Collection entries:
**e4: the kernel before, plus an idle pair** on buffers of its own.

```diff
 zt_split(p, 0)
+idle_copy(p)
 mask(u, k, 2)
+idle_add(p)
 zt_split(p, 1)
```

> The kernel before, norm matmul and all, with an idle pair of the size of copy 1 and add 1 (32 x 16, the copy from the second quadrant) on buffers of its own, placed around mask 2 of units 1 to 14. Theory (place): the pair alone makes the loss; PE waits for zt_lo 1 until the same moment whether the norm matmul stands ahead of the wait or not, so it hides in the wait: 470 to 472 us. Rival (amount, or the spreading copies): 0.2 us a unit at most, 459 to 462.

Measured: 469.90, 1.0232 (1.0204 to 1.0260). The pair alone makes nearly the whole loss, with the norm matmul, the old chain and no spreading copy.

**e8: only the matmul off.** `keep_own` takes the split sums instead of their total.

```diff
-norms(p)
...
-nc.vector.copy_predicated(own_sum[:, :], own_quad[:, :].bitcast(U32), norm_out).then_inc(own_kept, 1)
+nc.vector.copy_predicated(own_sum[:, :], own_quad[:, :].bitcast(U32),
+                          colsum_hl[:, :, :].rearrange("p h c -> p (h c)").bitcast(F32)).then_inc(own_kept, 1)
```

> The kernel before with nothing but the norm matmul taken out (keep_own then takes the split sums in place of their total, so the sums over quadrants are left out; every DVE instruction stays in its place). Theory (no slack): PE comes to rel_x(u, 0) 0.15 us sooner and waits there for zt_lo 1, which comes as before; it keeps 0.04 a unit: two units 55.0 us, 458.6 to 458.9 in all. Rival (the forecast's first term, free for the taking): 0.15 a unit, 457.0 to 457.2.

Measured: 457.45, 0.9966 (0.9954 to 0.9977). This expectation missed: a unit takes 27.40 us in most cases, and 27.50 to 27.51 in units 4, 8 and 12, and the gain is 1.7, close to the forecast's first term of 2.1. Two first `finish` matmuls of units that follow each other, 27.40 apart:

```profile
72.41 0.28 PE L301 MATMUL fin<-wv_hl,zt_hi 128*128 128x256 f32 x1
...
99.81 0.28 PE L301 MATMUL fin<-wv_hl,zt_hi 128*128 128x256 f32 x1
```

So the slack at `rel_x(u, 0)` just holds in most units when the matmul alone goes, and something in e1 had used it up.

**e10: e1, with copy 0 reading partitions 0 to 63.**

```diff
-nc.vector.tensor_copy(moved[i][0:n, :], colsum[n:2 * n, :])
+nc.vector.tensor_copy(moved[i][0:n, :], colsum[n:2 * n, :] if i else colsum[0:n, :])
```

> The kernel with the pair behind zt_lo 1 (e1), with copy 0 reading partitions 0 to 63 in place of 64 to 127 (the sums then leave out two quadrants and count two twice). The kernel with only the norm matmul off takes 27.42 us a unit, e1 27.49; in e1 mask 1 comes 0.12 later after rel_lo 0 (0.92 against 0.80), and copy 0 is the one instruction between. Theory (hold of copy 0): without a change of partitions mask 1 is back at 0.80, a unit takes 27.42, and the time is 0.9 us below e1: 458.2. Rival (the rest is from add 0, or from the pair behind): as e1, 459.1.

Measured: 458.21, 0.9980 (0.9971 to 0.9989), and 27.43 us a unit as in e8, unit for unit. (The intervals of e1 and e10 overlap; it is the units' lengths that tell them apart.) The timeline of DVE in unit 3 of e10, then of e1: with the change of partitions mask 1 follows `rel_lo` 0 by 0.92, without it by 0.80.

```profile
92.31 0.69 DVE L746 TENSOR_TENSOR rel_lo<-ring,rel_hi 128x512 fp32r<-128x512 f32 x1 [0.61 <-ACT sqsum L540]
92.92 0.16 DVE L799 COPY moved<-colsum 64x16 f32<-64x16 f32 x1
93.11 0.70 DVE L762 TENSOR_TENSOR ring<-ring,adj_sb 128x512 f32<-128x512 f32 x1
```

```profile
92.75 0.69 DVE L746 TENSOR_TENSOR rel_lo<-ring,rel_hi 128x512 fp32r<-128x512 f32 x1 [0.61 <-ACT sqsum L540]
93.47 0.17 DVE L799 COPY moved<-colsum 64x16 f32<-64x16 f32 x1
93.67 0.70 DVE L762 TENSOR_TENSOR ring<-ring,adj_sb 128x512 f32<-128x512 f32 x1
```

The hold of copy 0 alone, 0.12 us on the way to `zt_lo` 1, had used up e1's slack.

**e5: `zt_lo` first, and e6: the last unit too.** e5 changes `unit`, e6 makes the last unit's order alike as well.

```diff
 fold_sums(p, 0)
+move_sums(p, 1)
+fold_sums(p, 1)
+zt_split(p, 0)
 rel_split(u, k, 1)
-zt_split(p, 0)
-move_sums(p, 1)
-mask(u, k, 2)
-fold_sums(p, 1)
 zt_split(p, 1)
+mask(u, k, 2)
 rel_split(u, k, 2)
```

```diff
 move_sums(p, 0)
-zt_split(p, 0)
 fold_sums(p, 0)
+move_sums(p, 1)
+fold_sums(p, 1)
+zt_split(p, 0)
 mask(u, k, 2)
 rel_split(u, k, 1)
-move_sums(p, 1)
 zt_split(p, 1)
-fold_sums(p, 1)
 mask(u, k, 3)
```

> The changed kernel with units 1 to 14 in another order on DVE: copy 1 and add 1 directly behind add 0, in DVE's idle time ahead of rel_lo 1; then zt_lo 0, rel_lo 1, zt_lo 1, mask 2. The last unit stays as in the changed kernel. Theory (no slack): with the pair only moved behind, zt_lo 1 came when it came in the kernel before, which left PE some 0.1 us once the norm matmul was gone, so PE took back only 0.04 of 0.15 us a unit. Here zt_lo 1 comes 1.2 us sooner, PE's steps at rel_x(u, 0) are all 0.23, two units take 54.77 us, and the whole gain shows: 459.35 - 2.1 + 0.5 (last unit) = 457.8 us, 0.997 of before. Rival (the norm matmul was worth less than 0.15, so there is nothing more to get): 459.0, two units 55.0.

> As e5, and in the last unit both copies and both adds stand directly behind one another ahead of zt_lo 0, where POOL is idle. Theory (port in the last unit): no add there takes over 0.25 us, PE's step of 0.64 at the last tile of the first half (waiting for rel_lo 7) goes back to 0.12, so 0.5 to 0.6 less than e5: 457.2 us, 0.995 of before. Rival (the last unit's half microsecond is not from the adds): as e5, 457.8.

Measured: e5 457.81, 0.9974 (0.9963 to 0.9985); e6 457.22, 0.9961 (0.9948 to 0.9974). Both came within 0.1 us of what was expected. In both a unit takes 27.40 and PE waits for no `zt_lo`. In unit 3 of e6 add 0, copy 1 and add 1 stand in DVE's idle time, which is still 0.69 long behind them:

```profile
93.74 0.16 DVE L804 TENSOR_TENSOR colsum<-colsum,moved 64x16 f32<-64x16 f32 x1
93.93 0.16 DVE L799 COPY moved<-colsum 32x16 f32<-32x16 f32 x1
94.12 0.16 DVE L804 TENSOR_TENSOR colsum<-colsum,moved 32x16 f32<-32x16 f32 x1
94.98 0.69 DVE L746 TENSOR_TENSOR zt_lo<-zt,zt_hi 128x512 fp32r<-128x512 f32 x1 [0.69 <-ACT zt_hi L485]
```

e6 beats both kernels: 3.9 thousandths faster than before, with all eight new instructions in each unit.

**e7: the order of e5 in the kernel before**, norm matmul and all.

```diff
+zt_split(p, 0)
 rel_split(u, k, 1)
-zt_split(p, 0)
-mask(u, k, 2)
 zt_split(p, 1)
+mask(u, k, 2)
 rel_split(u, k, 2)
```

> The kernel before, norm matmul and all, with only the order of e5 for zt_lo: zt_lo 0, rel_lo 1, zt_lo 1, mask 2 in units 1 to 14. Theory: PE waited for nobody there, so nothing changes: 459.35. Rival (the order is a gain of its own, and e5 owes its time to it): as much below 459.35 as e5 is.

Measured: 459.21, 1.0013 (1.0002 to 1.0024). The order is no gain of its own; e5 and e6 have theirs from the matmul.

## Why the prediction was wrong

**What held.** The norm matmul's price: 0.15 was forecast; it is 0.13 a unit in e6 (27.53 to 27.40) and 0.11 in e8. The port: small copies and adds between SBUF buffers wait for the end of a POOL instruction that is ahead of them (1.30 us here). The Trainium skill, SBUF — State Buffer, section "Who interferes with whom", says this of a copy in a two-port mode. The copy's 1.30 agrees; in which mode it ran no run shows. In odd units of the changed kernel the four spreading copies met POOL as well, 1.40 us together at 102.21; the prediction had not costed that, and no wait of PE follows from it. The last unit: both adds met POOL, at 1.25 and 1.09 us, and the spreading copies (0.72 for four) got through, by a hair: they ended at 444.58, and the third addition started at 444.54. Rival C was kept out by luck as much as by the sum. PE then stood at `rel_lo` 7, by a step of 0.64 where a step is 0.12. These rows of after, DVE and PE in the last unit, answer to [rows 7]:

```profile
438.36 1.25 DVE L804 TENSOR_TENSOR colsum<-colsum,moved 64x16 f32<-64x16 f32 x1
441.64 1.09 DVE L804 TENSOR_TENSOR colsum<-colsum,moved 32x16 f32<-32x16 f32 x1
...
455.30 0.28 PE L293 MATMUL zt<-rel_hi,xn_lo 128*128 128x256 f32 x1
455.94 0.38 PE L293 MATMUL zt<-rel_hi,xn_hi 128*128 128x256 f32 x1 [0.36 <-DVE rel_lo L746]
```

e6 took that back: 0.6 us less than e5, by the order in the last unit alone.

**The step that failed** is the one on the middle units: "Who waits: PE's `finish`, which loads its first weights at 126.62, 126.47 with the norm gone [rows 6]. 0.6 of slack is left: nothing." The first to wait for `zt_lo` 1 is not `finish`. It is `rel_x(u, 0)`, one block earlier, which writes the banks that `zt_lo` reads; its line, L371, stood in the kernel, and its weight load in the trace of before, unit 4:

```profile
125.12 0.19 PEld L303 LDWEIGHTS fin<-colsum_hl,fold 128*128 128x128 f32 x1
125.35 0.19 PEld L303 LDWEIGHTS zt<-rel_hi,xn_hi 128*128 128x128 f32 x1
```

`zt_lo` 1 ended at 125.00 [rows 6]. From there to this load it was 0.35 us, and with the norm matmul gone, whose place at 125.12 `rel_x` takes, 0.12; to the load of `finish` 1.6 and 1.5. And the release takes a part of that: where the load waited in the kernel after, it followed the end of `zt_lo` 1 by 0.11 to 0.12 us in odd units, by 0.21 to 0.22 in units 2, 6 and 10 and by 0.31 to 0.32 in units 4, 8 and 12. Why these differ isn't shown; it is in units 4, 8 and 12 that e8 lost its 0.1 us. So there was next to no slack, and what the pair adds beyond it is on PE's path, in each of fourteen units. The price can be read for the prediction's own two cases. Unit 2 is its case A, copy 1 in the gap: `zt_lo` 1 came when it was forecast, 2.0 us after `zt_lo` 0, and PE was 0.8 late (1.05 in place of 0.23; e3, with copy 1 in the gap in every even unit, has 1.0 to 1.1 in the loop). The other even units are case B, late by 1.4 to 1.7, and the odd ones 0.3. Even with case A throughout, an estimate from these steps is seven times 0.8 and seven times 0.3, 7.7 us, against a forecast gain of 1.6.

INSTRUCTIONS FOR THE TASK: Show all lines in the records above that hold "Measured".

EXERCISE RESPONSE:
Measured: 469.90, 1.0232 (1.0204 to 1.0260). The pair alone makes nearly the whole loss, with the norm matmul, the old chain and no spreading copy.
Measured: 457.45, 0.9966 (0.9954 to 0.9977). This expectation missed: a unit takes 27.40 us in most cases, and 27.50 to 27.51 in units 4, 8 and 12, and the gain is 1.7, close to the forecast's first term of 2.1. Two first `finish` matmuls of units that follow each other, 27.40 apart:
Measured: 458.21, 0.9980 (0.9971 to 0.9989), and 27.43 us a unit as in e8, unit for unit. (The intervals of e1 and e10 overlap; it is the units' lengths that tell them apart.) The timeline of DVE in unit 3 of e10, then of e1: with the change of partitions mask 1 follows `rel_lo` 0 by 0.92, without it by 0.80.
Measured: e5 457.81, 0.9974 (0.9963 to 0.9985); e6 457.22, 0.9961 (0.9948 to 0.9974). Both came within 0.1 us of what was expected. In both a unit takes 27.40 and PE waits for no `zt_lo`. In unit 3 of e6 add 0, copy 1 and add 1 stand in DVE's idle time, which is still 0.69 long behind them:
Measured: 459.21, 1.0013 (1.0002 to 1.0024). The order is no gain of its own; e5 and e6 have theirs from the matmul.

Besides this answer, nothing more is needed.